- **PROBLEM DETAILS**:
Look through the material beneath and copy each line with the word "POOL".
(Beginning of WORKING DATA)
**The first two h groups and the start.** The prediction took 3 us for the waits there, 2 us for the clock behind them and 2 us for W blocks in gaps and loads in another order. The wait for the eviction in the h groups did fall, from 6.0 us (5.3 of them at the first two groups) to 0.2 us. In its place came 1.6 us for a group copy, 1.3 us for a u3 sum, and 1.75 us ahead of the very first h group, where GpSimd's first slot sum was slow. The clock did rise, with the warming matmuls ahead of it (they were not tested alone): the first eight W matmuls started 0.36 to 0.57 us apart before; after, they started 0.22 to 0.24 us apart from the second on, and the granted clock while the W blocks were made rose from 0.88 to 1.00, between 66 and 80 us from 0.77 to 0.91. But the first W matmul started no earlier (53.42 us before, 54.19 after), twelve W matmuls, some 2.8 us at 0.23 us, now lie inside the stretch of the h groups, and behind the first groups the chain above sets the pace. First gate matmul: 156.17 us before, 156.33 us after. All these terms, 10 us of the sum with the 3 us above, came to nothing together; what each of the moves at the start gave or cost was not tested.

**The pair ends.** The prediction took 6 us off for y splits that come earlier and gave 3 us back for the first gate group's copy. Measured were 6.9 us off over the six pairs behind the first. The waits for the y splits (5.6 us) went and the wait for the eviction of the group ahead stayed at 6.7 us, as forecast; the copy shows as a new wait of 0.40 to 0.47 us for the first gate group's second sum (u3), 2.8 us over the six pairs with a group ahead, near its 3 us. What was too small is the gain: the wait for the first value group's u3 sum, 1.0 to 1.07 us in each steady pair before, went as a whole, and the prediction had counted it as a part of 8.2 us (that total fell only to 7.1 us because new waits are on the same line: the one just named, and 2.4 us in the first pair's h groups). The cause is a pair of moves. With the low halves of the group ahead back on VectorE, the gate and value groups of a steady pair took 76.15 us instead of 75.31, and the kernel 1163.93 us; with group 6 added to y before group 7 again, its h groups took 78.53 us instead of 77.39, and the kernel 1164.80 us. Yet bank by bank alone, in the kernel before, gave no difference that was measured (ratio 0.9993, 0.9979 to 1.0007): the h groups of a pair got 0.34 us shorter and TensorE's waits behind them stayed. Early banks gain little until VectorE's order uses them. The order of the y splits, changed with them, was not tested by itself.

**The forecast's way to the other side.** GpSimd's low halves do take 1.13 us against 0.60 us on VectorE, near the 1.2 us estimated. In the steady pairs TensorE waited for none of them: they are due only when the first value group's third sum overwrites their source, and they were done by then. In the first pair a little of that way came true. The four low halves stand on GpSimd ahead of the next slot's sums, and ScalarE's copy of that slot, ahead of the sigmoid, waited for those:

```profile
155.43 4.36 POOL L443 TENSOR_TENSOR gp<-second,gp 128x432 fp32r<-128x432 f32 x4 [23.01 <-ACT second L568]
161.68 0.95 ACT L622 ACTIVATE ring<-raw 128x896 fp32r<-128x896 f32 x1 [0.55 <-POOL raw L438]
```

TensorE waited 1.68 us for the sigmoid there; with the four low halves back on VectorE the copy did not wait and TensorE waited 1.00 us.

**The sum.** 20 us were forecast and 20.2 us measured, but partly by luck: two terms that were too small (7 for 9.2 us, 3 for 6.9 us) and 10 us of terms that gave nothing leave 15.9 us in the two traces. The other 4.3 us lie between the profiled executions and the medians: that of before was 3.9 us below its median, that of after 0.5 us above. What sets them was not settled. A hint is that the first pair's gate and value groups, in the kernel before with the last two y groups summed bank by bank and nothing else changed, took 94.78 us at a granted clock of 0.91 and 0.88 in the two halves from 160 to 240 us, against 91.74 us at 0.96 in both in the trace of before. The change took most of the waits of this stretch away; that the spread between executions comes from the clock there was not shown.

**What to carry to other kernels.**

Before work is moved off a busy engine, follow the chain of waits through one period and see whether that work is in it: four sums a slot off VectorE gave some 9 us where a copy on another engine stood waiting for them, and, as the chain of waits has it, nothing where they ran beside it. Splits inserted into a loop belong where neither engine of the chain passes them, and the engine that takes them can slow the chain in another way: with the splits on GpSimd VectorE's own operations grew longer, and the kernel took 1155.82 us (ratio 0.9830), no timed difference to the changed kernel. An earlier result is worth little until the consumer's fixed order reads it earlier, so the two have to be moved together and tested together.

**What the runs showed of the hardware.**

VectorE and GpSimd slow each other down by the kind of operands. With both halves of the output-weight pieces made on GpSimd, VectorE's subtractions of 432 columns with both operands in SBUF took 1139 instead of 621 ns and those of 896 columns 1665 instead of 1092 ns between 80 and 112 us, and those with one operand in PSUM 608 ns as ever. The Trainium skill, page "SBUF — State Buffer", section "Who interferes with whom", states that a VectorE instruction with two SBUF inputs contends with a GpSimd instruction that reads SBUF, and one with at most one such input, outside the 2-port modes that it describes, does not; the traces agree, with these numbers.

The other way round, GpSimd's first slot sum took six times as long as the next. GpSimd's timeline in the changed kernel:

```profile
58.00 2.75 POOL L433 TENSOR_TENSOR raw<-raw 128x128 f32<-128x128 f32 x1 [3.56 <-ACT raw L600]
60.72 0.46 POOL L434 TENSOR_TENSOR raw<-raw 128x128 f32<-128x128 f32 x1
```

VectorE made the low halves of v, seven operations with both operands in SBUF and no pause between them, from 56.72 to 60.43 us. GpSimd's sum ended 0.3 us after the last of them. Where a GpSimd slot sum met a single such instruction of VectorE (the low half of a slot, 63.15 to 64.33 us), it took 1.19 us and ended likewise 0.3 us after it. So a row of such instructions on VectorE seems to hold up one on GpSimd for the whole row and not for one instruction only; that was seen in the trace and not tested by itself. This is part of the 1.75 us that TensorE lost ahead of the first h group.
(End of WORKING DATA)
- **PROBLEM SOLUTION**:
155.43 4.36 POOL L443 TENSOR_TENSOR gp<-second,gp 128x432 fp32r<-128x432 f32 x4 [23.01 <-ACT second L568]
161.68 0.95 ACT L622 ACTIVATE ring<-raw 128x896 fp32r<-128x896 f32 x1 [0.55 <-POOL raw L438]
58.00 2.75 POOL L433 TENSOR_TENSOR raw<-raw 128x128 f32<-128x128 f32 x1 [3.56 <-ACT raw L600]
60.72 0.46 POOL L434 TENSOR_TENSOR raw<-raw 128x128 f32<-128x128 f32 x1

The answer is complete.